イ) 本研究は, 芝草の栄養条件と亜硫酸ガス抵抗性との関係, 特に栄養条件の悪化すなわち窒素, 燐酸, 加里の欠乏が芝草の抵抗性におよぼす影響を明らかにすることを目的として行われた。供試芝草として, のしば, シーサイド・ベントグラスを用い, 夏季および冬季に, 栄養条件を変えて砂耕培養を30日間行った後, 公害実験用グロースキャビネット内にて亜硫酸ガス3ppmを一定条件下 (20℃, 3時間) で接触させて, その被害状況などを調査した。
ロ) 実験の結果, 栄養条件の差異は, 一般に夏季において亜硫酸ガス抵抗性に大きく影響した。
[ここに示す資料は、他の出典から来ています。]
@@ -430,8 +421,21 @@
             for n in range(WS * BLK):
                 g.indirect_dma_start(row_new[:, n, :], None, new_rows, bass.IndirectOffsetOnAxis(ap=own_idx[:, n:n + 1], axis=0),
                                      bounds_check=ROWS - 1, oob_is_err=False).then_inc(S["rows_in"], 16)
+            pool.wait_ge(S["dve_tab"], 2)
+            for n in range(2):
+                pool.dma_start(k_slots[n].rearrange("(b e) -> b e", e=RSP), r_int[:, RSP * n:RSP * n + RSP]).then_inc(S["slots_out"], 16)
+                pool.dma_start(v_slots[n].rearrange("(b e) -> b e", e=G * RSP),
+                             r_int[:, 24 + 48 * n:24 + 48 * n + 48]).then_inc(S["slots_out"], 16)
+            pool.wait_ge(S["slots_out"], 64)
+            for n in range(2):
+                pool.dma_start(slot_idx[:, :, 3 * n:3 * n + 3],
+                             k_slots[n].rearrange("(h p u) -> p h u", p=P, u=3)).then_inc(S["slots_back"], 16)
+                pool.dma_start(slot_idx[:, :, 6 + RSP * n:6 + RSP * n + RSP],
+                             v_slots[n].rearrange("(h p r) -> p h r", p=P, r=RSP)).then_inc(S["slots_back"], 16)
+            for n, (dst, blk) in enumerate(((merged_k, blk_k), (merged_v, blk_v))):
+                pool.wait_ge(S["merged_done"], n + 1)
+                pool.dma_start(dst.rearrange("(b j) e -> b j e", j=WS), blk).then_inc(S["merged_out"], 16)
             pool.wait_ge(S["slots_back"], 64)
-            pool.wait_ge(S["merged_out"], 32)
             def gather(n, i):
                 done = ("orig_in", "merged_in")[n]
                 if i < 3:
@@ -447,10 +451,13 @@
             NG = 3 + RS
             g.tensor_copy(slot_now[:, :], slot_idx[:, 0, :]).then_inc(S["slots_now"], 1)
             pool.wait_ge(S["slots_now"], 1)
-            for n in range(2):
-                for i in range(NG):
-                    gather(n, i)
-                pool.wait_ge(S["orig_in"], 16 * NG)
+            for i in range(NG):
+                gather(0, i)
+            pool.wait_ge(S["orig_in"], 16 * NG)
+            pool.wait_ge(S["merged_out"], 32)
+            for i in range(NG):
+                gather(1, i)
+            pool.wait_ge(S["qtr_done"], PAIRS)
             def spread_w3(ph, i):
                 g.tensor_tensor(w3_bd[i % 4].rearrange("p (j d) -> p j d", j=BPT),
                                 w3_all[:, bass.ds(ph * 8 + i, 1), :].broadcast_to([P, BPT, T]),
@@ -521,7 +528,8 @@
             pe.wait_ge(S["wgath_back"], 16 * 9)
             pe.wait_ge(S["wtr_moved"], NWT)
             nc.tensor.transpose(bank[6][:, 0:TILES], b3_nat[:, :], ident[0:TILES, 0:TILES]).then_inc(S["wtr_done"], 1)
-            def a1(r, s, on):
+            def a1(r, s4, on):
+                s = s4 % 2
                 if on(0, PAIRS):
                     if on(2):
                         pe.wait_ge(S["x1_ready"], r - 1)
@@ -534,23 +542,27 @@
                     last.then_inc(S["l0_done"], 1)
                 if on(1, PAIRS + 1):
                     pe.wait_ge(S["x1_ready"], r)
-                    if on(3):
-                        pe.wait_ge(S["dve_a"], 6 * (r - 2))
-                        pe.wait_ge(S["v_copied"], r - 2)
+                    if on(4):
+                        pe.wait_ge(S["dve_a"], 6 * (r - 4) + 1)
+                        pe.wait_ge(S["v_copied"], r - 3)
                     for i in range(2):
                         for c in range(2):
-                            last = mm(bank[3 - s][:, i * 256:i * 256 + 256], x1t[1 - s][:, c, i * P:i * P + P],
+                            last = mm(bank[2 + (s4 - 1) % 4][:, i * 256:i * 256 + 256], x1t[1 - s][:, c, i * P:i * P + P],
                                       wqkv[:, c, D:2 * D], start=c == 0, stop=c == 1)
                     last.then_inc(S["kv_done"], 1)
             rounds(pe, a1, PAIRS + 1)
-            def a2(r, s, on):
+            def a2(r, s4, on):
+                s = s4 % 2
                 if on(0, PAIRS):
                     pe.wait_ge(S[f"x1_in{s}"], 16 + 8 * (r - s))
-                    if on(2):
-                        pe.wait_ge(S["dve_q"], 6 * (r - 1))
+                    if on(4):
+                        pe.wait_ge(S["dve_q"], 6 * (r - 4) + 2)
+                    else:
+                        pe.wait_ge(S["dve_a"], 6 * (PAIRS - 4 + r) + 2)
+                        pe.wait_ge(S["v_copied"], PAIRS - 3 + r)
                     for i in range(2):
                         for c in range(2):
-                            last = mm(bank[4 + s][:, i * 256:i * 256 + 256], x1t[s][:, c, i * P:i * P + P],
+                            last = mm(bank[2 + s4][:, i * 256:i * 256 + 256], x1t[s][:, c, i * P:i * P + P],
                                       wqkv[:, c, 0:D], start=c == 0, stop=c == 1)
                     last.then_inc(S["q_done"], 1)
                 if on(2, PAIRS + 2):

完全栄養区および加里欠乏区はもっとも抵抗性大で, 燐酸欠乏区, 窒素欠乏区, 無栄養区の順に小さくなる。冬季は栄養条件による差異はあまりみられない。
ハ) のしばは亜硫酸ガスに対する抵抗性が強く, 栄養条件にあまり影響されない。シーサイド・ベントグラスは抵抗性弱く, 夏に被害が大きく, 特に栄養条件の悪いものは被害が大きくあらわれる。